- _The task_: Take the entries below and print only the lines from the one with "- Pool: a memset" through the one with "For [2,4), 2·MAGIC/2", exactly as they stand, both ends included.

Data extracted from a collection
────

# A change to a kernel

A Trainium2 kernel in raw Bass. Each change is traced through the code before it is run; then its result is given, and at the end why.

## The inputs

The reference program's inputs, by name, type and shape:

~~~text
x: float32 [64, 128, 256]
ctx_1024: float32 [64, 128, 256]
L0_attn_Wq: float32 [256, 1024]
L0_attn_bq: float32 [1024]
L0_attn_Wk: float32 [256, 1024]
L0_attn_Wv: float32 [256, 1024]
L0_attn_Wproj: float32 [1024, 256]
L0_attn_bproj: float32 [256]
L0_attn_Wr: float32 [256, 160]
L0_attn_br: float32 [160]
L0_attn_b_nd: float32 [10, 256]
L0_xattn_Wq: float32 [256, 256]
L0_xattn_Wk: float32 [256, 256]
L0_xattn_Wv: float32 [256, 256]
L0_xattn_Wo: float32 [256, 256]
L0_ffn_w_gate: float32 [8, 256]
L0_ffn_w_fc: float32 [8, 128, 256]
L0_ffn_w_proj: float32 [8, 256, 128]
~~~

────

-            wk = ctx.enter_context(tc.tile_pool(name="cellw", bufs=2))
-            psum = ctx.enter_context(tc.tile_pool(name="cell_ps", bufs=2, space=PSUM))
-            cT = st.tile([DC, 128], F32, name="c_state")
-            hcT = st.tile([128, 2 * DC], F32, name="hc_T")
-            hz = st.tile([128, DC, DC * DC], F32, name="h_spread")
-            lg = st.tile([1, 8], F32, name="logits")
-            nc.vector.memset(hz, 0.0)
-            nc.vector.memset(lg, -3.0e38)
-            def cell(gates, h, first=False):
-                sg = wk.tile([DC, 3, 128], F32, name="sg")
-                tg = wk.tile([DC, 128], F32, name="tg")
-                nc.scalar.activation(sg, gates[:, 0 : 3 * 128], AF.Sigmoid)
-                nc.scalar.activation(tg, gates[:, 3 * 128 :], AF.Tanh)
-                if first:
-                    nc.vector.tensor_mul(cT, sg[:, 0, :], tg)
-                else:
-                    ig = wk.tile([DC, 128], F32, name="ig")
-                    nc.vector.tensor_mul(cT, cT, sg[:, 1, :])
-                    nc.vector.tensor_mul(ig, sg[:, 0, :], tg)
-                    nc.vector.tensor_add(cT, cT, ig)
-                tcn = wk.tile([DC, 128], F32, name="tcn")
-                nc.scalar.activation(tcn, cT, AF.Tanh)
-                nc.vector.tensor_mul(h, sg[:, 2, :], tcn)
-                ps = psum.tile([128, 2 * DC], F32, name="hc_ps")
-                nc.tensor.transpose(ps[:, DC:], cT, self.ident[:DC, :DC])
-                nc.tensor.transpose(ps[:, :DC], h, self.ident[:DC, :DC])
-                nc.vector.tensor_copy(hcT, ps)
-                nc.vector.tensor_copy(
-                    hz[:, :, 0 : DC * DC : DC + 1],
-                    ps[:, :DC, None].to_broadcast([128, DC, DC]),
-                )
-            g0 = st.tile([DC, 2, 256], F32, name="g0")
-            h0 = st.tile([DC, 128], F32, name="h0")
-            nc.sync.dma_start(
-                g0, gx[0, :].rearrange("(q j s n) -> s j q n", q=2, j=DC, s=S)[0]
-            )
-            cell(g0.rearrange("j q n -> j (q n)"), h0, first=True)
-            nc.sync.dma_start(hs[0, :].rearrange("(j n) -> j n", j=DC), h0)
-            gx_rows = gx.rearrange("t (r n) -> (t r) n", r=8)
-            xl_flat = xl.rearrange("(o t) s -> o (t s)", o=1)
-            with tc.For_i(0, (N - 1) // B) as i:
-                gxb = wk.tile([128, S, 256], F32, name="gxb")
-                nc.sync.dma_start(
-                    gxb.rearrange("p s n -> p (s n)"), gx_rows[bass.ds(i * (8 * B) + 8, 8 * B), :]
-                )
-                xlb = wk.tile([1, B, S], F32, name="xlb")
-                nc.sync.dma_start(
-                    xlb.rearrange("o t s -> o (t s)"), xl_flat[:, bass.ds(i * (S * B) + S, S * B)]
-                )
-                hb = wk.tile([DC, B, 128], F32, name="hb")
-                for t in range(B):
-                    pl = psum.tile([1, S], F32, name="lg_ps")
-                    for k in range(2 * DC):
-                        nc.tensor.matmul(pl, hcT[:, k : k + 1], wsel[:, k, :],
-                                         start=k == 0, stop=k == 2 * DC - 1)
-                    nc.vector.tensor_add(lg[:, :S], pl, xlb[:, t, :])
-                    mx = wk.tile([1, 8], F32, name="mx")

────

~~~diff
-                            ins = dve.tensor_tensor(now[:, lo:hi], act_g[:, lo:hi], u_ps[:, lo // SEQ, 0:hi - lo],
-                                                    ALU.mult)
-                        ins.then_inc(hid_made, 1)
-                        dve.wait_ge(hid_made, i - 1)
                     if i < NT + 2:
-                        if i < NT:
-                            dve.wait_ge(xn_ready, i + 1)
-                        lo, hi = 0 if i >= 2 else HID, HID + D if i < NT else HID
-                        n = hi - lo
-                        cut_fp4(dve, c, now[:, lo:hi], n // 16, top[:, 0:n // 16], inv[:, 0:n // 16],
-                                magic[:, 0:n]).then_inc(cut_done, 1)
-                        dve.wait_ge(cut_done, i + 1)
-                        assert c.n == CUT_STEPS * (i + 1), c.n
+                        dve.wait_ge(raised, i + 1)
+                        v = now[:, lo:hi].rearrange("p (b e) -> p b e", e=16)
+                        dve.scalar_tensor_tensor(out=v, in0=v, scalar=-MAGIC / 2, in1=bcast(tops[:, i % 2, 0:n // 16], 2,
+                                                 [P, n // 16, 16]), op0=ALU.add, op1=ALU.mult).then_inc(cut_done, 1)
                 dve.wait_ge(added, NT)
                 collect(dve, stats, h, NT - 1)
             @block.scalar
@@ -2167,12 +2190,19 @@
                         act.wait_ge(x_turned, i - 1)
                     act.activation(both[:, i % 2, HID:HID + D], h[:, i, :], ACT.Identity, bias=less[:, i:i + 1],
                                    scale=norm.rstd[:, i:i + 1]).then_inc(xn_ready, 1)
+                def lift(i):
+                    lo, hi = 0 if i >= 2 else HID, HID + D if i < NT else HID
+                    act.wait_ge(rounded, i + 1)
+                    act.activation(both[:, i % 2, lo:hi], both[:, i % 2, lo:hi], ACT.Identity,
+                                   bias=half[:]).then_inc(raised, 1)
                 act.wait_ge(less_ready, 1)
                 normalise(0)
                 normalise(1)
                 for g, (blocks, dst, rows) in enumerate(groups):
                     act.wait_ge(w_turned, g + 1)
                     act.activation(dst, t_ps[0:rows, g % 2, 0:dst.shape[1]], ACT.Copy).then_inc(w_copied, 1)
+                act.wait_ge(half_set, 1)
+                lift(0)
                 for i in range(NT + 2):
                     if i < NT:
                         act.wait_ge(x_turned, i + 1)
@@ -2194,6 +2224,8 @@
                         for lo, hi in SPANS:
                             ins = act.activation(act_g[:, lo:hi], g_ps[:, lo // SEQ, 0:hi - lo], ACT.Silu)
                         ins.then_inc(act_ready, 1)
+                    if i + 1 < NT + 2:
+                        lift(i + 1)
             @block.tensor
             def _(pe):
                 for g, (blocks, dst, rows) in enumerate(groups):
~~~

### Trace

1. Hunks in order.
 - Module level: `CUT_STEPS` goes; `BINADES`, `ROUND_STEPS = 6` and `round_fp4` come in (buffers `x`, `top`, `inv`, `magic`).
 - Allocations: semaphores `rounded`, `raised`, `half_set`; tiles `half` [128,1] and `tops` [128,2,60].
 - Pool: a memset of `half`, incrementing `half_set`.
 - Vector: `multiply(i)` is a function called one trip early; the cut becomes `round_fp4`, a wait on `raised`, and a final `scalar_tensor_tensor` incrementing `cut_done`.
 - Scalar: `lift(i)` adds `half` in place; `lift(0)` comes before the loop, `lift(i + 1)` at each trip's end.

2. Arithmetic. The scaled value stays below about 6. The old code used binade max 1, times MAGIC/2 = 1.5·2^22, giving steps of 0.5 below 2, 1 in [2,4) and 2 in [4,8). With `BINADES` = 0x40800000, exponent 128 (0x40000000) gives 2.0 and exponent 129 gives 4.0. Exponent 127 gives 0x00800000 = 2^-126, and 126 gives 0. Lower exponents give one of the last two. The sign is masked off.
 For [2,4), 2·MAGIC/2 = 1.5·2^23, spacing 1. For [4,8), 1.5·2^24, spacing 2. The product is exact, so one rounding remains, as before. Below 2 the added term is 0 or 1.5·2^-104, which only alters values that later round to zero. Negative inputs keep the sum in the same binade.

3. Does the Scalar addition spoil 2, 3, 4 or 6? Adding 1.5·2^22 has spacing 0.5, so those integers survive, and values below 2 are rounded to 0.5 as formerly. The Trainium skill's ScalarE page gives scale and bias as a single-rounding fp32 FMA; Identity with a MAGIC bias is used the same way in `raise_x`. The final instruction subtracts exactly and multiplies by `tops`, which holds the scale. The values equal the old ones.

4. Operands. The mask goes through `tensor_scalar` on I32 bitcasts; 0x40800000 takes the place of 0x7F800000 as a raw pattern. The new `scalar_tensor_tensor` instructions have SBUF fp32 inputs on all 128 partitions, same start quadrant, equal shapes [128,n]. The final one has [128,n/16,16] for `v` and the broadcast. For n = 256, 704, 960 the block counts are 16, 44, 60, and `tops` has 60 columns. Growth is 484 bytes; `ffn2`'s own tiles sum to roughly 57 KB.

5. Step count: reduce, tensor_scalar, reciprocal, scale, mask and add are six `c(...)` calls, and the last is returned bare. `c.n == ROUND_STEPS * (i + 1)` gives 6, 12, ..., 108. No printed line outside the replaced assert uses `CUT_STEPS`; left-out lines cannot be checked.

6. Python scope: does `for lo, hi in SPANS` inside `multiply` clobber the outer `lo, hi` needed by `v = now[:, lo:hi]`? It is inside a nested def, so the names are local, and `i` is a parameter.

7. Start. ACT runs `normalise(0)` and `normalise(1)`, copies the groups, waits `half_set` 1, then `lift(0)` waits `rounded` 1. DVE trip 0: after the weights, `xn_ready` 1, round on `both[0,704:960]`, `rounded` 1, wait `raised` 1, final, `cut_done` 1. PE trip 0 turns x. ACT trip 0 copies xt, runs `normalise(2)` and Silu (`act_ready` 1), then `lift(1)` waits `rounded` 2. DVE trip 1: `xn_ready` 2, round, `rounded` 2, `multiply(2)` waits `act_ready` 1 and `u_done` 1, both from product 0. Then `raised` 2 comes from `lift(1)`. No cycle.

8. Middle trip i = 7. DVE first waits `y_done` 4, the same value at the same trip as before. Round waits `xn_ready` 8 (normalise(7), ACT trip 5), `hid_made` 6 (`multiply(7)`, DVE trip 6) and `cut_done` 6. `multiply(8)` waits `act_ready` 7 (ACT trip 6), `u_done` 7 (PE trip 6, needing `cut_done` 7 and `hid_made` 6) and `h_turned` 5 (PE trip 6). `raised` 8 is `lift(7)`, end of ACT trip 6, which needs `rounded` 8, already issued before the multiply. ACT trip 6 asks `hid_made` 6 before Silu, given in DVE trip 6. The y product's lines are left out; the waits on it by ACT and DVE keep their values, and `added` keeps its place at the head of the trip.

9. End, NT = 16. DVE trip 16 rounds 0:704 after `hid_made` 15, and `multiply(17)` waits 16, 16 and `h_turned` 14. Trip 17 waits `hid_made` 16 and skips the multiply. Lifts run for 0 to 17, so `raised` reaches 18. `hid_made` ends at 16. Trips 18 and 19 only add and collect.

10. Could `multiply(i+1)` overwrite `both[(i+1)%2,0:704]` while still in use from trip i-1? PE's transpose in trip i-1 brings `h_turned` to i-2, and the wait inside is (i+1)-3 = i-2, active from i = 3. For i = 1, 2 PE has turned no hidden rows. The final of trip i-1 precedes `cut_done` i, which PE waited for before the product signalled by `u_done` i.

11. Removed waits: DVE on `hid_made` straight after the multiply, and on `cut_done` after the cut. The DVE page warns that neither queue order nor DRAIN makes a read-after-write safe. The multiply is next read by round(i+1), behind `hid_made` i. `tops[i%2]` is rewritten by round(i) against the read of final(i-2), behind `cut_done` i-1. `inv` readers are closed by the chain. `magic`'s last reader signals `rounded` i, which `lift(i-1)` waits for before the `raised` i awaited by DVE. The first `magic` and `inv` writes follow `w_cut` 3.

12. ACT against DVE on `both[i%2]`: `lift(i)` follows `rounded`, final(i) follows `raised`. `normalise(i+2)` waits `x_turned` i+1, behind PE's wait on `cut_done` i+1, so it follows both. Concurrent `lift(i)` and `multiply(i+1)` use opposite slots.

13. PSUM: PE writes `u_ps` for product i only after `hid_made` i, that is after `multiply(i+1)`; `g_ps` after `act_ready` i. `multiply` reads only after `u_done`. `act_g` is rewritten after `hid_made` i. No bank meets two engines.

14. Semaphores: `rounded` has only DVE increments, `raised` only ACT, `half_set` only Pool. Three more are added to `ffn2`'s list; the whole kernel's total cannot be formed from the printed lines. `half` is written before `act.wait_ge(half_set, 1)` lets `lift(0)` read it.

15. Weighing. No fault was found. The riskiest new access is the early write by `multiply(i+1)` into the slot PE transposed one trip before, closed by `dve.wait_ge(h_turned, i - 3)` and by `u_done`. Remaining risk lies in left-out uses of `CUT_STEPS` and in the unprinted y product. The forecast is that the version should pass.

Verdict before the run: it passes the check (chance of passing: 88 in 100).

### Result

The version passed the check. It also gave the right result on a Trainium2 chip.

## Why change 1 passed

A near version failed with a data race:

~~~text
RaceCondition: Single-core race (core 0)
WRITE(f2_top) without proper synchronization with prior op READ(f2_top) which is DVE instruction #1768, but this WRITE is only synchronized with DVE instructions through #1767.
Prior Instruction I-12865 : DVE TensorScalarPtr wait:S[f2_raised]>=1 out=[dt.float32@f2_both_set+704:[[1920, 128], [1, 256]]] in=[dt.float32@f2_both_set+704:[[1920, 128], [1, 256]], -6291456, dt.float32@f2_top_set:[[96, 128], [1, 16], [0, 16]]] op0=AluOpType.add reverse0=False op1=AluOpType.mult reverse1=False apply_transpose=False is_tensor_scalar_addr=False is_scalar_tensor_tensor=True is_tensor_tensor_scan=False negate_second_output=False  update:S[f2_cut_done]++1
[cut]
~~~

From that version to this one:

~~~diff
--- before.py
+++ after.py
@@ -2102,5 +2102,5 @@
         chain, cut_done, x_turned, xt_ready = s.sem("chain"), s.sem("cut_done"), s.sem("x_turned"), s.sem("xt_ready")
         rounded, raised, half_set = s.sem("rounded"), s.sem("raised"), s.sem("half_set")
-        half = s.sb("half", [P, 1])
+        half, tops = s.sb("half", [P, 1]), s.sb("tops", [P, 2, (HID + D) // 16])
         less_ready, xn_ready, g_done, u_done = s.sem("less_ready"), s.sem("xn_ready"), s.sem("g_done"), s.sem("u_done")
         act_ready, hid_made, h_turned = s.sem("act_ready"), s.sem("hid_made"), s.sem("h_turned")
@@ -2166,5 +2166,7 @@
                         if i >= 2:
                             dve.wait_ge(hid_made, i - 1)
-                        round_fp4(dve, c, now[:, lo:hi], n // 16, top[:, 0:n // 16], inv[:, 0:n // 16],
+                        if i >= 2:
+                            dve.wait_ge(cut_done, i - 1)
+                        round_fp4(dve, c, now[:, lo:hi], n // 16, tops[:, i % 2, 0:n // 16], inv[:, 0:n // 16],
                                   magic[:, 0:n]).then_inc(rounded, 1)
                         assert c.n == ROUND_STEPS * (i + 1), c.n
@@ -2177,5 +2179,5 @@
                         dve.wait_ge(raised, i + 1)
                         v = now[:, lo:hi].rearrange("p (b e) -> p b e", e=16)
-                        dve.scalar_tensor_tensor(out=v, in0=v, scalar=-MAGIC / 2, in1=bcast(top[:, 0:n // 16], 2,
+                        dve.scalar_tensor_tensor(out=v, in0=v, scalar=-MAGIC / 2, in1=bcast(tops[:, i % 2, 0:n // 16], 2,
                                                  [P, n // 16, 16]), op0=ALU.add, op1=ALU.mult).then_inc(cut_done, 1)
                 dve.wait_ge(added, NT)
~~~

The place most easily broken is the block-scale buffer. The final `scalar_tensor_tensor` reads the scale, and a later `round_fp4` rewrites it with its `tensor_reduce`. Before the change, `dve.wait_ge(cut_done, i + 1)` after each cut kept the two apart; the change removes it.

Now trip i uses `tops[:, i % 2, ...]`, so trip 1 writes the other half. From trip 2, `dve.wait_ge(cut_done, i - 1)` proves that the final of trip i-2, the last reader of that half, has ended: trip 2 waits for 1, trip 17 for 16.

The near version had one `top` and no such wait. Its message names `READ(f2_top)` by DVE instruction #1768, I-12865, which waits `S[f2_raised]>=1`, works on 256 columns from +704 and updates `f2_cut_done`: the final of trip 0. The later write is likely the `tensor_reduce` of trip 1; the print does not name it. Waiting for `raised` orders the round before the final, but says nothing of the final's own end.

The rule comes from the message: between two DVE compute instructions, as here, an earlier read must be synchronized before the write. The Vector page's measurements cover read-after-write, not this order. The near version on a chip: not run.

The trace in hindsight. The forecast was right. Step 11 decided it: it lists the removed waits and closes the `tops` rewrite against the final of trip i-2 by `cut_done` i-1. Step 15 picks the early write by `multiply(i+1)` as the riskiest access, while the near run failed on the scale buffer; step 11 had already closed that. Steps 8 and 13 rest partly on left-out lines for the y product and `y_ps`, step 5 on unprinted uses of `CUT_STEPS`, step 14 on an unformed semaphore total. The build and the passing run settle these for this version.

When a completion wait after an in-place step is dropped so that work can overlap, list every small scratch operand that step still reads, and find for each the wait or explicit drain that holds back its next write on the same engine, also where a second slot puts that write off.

────

- _Solved problem_:
 - Pool: a memset of `half`, incrementing `half_set`.
 - Vector: `multiply(i)` is a function called one trip early; the cut becomes `round_fp4`, a wait on `raised`, and a final `scalar_tensor_tensor` incrementing `cut_done`.
 - Scalar: `lift(i)` adds `half` in place; `lift(0)` comes before the loop, `lift(i + 1)` at each trip's end.

2. Arithmetic. The scaled value stays below about 6. The old code used binade max 1, times MAGIC/2 = 1.5·2^22, giving steps of 0.5 below 2, 1 in [2,4) and 2 in [4,8). With `BINADES` = 0x40800000, exponent 128 (0x40000000) gives 2.0 and exponent 129 gives 4.0. Exponent 127 gives 0x00800000 = 2^-126, and 126 gives 0. Lower exponents give one of the last two. The sign is masked off.
 For [2,4), 2·MAGIC/2 = 1.5·2^23, spacing 1. For [4,8), 1.5·2^24, spacing 2. The product is exact, so one rounding remains, as before. Below 2 the added term is 0 or 1.5·2^-104, which only alters values that later round to zero. Negative inputs keep the sum in the same binade.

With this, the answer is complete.